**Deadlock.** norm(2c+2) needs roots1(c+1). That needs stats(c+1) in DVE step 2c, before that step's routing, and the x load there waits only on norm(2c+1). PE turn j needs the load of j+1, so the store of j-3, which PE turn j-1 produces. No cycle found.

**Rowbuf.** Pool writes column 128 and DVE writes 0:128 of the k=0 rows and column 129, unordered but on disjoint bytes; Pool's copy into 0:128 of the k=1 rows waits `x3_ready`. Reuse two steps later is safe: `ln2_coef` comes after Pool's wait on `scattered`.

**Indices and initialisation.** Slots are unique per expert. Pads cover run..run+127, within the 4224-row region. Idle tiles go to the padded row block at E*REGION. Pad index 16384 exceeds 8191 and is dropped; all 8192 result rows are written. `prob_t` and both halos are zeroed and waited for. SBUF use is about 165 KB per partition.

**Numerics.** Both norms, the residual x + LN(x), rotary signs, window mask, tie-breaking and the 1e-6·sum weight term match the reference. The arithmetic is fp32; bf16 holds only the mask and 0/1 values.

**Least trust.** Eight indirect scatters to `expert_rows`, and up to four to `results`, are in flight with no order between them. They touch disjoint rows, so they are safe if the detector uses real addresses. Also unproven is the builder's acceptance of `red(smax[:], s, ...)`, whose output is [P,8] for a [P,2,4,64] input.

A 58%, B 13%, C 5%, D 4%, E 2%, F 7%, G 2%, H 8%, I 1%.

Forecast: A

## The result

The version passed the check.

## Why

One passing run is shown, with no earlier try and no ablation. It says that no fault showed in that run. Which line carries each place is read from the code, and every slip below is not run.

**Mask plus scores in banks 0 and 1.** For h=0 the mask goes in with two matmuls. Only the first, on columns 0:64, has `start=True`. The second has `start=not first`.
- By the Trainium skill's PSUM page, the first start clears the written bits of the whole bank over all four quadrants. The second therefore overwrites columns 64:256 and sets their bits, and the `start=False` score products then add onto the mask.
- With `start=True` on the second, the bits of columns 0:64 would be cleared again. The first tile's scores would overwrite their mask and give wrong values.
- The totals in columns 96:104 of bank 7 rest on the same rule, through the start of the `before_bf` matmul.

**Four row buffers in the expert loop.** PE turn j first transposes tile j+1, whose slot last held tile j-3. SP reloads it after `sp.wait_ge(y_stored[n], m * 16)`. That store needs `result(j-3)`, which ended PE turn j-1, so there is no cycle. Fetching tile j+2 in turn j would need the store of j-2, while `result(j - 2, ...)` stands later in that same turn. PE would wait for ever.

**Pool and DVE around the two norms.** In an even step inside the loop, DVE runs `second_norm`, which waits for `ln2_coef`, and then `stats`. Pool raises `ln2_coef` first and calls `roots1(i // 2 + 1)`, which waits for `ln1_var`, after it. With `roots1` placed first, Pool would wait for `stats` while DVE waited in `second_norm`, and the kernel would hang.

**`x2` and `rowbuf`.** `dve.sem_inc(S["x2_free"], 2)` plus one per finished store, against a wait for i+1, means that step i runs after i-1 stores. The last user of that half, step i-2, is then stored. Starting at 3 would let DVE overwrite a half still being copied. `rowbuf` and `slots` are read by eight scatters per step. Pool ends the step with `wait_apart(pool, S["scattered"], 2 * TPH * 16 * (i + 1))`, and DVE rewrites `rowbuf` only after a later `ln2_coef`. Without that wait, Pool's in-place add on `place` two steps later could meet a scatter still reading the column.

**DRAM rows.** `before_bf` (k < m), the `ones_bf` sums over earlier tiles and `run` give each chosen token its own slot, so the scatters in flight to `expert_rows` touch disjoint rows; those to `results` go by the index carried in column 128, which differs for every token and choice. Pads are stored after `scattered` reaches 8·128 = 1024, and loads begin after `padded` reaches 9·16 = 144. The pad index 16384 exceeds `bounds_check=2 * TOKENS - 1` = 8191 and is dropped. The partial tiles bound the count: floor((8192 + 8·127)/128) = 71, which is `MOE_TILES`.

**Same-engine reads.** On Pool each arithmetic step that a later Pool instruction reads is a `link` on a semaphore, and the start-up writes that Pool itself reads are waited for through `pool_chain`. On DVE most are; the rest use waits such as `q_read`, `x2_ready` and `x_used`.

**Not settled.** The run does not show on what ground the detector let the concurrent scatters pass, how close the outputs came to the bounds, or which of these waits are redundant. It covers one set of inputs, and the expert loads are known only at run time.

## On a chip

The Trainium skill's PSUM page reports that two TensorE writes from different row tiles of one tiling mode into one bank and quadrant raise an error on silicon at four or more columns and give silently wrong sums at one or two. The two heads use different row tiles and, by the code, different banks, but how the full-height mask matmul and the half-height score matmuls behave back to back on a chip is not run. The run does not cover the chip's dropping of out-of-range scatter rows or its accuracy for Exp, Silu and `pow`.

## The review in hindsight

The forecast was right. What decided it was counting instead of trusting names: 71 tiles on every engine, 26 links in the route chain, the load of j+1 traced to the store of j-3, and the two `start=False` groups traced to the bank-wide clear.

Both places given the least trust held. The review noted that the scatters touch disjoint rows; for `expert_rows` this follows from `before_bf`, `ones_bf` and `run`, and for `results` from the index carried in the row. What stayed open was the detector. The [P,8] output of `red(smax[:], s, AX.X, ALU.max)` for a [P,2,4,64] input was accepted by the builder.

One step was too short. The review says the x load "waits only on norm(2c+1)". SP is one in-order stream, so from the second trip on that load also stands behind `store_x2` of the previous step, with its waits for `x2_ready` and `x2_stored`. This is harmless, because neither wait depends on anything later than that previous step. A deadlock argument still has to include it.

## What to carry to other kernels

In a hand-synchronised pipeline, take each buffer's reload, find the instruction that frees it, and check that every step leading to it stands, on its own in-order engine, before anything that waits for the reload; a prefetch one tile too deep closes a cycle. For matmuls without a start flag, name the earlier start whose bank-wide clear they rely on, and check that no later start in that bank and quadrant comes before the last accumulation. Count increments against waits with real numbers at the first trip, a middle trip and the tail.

——

REQUIRED ACTION
Scan the records above for the string "scores", and copy every line where it turns up.

EXERCISE SOLUTION
**Mask plus scores in banks 0 and 1.** For h=0 the mask goes in with two matmuls. Only the first, on columns 0:64, has `start=True`. The second has `start=not first`.
- With `start=True` on the second, the bits of columns 0:64 would be cleared again. The first tile's scores would overwrite their mask and give wrong values.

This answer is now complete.